I have these moments of intense emotion, where I get a glimpse of the extravagant love of our heavenly Father and it literally takes my breath away.
My week has been stressful and I have a tendency when I feel stressed, anxious, and fearful to keep God at an arms length. When the whole time, I know my heavenly Father is looking at me and saying, "let me love you."
Today I came back to my dorm room burned by this week, sleepless nights, crappy test grades, bad attitudes, and feelings of low value. I layed on the floor in my dorm room and just began to call out to God. When we allow Him, he orchestrates our time together so perfectly. It just so happened that I was listening to this song:
http://www.youtube.com/watch?v=KW7CD29V4tU&feature=feedrec_grec_index
and my heart began to overflow with emotion and desperation...all the feelings, time, heart ache, stress, anxiety I had been feeling all week that I had kept from Him came flooding out. As I was listening to this song I was overwhelmed by God's grace.
I have these moments where I realize the weight and pevertedness of my sin and how my sin peverts the name of Jesus.....but a lot of times I sit in a place of self-condemnation instead of worshiping God for his merciful grace.
I let this song rush over me and the words filled my soul.
I opened my Bible and felt the need to read Hosea, listen to the words of the Lord and reflect on His great mercy and love:
"She has not acknowleged that I was the one who gave her grain, the new wine and oil, who lavished on her the silver and gold which they used for Baal." (hosea 2:8)
"She decked herself with rings and jewelry and went after her lovers but me she forgot" declares the Lord. "Therefore I am now going to allure her; I will lead her into the desert and speak tenderly to her. There I will give her back her vineyards, and will make the Valley of Achor a door of HOPE." (hosea 2:13-15)
"I will show my love to the one I called, 'Not my loved one.' I will say to those called, 'Not my people, 'You are my people'; and they will say, 'You are my God.' (hosea 2:23)
as fallen humans we do a fantastic job of putting walls between our hearts and the Lord...whether its fear, stress, school, friends, relationships, status, body image, insecurities.... But know that your Father in Heaven is looking at you saying, "Let me love you...let me heal you...allow me to change your life"
I'm an art student consumed with God's love, figuring out the Fathers heart...in college.
Thursday, April 21, 2011
Tuesday, April 12, 2011
I want more.
http://www.youtube.com/watch?v=7NlJr6TE7b4&feature=player_embedded
I encourage you guys to listen to this while you read my simple thoughts...
I was at the prayer house tonight and I was just thinking about how I've lived my life....scared. Fearful of what I lack...fearful of what I could be. So this is me, stuck in this weird, awkward place where there is no movement. I think a lot of us are like that- we love God, but we're scared.

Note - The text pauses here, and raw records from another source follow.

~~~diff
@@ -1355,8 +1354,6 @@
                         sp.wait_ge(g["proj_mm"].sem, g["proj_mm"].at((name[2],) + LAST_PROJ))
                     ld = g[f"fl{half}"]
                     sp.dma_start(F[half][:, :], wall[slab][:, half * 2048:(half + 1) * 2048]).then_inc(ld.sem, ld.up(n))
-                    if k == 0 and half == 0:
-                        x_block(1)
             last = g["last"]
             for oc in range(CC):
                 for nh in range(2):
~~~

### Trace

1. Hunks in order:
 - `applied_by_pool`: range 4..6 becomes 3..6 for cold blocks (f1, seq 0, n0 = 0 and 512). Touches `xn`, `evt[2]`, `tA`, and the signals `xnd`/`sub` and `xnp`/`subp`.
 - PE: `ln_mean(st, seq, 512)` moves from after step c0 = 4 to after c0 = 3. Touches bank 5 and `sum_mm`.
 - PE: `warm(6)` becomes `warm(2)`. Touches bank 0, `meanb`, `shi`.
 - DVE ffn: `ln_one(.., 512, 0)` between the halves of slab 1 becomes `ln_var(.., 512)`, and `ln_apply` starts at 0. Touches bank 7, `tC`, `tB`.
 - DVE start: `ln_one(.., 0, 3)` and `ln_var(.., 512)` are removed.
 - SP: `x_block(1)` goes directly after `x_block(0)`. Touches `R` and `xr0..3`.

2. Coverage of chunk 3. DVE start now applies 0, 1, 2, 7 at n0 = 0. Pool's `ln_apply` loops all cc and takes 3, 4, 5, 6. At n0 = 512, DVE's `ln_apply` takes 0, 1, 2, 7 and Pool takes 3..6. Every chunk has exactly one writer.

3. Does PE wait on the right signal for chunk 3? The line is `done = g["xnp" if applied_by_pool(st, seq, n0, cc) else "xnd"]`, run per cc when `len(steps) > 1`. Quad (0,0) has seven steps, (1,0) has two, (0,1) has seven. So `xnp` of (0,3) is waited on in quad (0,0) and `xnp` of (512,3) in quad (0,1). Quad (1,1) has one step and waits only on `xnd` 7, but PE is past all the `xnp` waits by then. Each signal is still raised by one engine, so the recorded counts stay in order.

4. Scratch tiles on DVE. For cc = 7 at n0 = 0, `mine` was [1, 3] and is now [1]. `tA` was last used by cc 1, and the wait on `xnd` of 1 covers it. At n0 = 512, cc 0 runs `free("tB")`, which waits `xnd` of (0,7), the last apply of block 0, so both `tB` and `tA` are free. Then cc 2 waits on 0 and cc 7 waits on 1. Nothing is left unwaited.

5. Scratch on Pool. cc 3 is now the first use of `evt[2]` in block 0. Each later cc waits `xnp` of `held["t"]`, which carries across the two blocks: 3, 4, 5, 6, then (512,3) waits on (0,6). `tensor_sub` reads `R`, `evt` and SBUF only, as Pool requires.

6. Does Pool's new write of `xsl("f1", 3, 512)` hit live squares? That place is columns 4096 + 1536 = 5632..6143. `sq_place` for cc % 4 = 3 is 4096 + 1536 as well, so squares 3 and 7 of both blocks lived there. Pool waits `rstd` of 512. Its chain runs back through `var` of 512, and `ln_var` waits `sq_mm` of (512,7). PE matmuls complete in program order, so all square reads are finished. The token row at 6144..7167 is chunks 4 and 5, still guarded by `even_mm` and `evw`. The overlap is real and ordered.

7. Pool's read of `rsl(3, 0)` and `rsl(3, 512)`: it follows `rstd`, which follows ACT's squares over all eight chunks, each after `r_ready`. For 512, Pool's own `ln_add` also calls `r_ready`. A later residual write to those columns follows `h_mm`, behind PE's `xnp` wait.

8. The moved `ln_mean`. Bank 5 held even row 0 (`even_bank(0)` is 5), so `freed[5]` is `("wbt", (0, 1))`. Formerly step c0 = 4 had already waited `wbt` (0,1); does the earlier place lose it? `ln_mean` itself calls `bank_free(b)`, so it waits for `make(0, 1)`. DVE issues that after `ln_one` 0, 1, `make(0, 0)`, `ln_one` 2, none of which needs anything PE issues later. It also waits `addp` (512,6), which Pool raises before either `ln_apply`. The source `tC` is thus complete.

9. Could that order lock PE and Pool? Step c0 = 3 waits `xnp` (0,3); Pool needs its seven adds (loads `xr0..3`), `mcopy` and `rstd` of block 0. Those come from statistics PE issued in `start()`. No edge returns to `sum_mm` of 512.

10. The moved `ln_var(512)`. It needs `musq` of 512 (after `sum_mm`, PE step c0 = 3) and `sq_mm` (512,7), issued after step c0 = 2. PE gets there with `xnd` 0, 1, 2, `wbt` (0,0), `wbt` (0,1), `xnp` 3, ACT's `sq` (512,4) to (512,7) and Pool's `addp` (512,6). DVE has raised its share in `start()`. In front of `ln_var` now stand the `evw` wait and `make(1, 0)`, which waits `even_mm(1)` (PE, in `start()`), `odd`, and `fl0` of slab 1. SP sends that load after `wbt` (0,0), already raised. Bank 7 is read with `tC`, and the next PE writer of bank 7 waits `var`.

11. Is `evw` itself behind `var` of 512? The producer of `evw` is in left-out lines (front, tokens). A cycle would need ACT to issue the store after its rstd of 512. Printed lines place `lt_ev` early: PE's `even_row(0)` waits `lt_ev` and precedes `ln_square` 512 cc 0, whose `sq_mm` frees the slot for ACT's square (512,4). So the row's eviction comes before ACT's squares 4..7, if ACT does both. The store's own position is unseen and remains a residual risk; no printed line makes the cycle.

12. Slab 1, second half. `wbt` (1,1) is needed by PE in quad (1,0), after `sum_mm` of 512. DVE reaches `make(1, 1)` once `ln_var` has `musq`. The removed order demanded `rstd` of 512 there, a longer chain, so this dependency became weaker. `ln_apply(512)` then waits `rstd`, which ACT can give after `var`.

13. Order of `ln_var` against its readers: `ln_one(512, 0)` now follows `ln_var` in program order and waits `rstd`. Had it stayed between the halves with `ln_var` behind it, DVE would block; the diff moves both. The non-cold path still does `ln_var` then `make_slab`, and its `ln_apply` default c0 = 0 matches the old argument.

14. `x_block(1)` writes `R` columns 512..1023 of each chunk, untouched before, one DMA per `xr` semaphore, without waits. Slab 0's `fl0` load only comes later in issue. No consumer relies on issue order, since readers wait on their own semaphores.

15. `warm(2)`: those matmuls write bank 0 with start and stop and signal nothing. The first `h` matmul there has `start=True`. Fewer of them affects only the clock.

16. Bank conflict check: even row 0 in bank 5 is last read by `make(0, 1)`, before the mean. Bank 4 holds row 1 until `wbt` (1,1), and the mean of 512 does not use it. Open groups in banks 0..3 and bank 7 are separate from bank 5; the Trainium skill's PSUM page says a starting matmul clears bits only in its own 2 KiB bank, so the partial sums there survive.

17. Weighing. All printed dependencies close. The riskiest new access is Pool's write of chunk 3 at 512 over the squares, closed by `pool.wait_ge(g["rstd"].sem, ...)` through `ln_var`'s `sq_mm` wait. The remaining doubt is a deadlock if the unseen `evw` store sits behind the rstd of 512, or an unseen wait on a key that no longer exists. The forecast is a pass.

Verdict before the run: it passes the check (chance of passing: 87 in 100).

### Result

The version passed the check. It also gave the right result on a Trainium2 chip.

I was thinking about my heart and how my fear derives from my orphan mentality. I think we all in a way have an orphan mentality- the fact if we have a biological father on this earth or not is not the point. I was thinking about my fears of not being protected or guarded, my fears of being exposed- not taken care of. Not seen as valuable or precious, treasured, or nurtured. We all have our orphan-like thoughts.
I read this in ephesians:
"For he CHOSE US in him before the creation of the world to be HOLY and BLAMELESS in his sight. In love he predestined us to be ADOPTED as his sons(and daughters) through Jesus Christ, in accordance with his pleasure and will- to the praise of his glorious grace, which he has FREELY given us in the One he loves. In him we have REPDEMPTION through his blood, the forgiveness of sins, in accordance with the riches of God's grace that he lavished on us with all wisdom and understanding." Ephesians 1:4-8
In my Women's Studies class we are giving Identity Projects where we are required to stand in front of the class and talk about who we are....(mine is on Friday, I will post the video here on Friday!)
One of my classmates got up and talked about how he was shuffled through foster care for his entire childhood and how he never felt wanted.... my heart broke for this guy but at the same time it rejoiced that we are no longer desperate orphans who are seeking to fill their voids with anything of this world. We are filled by the blood of Jesus! God has adopted us, we are not in foster care being tossed from adult to adult....we are chosen. We are taken in. We are His. Accept his grace, his mercy....accept his adoption.